A US court convicted Stewart Rhodes, leader of the far-right group Oath Keepers, of seditious conspiracy this Tuesday (29). This is the most serious accusation related to the invasion of the Capitol on January 6, 2021, in an episode considered one of the greatest attacks in history on American democracy.
The crime is defined as attempting to forcibly overthrow, overthrow, or destroy the US government, carrying a maximum sentence of 20 years in prison. In addition to Rhodes, Kelly Meggs, who coordinated the Florida arm of the Oath Keepers, was also convicted of sedition – three other defendants were found not guilty.
The verdicts, after three days of deliberations, were a victory for the Justice Department and the first time in nearly 20 trials related to the case that a jury has found the Jan. 6 violence to be the product of an organized conspiracy, according to US newspaper The New York Times.
Approximately 900 people, in nearly all 50 US states, are accused of involvement in the January 6 episode. Investigations are still ongoing – also in a bipartisan congressional commission, which seeks to determine the responsibilities of members of the federal administration at the time.

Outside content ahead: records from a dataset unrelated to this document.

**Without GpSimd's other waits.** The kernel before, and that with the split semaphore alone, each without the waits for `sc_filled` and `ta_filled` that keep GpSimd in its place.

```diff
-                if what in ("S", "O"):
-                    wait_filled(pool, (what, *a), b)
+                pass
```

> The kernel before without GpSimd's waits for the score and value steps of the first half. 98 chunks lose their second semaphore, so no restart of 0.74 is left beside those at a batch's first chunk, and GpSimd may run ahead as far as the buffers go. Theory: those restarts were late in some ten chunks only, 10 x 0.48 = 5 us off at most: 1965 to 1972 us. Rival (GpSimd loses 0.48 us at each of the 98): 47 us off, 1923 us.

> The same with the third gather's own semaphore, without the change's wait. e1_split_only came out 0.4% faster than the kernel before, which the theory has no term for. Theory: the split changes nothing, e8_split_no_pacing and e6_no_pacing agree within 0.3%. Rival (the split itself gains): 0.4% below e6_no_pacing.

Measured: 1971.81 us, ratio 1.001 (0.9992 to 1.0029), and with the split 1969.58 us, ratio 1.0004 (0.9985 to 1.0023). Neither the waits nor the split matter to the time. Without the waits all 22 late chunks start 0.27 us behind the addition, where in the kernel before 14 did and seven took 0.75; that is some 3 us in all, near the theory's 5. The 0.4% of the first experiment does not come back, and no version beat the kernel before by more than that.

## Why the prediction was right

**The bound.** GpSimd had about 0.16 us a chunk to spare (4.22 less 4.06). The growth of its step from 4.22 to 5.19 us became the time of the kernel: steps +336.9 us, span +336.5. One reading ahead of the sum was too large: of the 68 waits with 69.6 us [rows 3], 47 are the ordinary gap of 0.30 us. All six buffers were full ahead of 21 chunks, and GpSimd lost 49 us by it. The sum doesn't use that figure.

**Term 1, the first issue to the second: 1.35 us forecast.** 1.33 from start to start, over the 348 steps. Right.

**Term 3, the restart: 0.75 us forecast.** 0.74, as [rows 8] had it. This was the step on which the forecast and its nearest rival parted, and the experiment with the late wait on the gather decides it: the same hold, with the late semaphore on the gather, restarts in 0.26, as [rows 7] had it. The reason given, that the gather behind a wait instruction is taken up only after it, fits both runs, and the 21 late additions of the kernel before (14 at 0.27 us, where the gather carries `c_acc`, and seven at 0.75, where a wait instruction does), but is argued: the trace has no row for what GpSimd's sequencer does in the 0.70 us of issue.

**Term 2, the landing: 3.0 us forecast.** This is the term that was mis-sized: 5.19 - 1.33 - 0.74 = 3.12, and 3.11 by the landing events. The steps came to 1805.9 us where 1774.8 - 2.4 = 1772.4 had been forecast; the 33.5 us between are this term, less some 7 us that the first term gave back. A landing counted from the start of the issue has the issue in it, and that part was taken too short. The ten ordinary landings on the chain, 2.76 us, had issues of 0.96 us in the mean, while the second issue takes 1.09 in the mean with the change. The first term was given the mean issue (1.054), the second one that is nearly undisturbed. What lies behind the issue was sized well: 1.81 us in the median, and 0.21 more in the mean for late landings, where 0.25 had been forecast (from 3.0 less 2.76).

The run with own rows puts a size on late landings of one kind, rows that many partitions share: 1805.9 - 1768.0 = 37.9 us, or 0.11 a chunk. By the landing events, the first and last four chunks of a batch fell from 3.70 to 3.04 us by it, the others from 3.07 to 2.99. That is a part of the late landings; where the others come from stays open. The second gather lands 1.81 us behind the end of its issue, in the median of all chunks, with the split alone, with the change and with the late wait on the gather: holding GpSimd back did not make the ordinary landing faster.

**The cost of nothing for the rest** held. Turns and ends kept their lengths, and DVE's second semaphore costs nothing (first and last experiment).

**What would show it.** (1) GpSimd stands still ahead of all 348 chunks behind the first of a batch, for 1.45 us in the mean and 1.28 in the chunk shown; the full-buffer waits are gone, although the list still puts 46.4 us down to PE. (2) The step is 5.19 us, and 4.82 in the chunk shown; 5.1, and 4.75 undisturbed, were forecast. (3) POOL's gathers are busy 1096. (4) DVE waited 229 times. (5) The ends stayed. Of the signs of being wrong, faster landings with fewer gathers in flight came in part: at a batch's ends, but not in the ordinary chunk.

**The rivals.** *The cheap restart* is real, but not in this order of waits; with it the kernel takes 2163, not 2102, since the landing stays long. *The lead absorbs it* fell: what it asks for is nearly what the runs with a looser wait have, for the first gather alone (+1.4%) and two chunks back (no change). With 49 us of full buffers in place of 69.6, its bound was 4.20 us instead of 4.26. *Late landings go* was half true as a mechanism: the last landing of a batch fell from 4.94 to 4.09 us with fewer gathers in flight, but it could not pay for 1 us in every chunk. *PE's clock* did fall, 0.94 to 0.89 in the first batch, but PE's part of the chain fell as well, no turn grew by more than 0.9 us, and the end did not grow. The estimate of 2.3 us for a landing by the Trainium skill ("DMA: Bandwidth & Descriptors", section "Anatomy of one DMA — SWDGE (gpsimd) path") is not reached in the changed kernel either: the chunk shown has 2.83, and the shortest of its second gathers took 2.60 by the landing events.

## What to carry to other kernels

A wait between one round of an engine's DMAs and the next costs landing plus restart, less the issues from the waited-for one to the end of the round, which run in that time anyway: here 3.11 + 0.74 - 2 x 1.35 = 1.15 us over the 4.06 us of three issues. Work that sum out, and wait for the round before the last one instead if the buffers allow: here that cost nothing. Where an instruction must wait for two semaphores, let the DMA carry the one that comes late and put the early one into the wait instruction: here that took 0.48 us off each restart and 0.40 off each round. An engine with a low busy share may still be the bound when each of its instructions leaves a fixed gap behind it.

The Oath Keepers are a relatively loose group of activists who say they believe the federal government is encroaching on their rights. They focus on recruiting police and former agents, emergency service workers and the military. The organization was founded in 2009 by Rhodes, who is a former military man. He was arrested in January of this year.
During the process, prosecutors said that, in late December 2020, Rhodes used encrypted private means of communication to organize his trip to the American capital on January 6 – the date of the invasion. He and others planned to bring weapons to the site to help support the operation.
🇧🇷[Os acusados] organized trips from all over the country to Washington, equipped themselves with all types of weapons, dressed in combat uniforms and were ready to respond to the call to arms of Rhodes”, communicated the indictment. Members of the Oath Keepers, often heavily armed, are often seen at protests and political events in the US.
The Capitol invasion in January 2021 led supporters of then-President Donald Trump to a failed attempt to prevent the US Congress from certifying Joe Biden’s electoral victory for the Presidency. The attack came shortly after a speech in which the Republican repeated baseless accusations that his defeat was the result of widespread fraud. He then urged supporters to come to Capitol Hill to “fight like never before” to prevent the election from being stolen.
Trump, who this month announced that he will run for president again, was summoned by the House to present his version of the episode that left five dead, but he did not appear until the last 14th, a date set as the deadline.
Testimony has always been regarded as uncertain. The Supreme Court’s opinion guarantees former presidents the so-called executive privilege, a mechanism that, to some extent, protects them from giving testimony. The commission understands, however, that there are limits to the triggering of the device and cites cases in which other former presidents testified in similar bodies of Congress.
The crime of seditious conspiracy also featured prominently in the US in 1987, when federal authorities brought charges against leaders and members of a neo-Nazi group known as The Order. 14 alleged members or supporters were indicted, ten of whom faced seditious conspiracy charges. After a two-month trial, the jury cleared all defendants.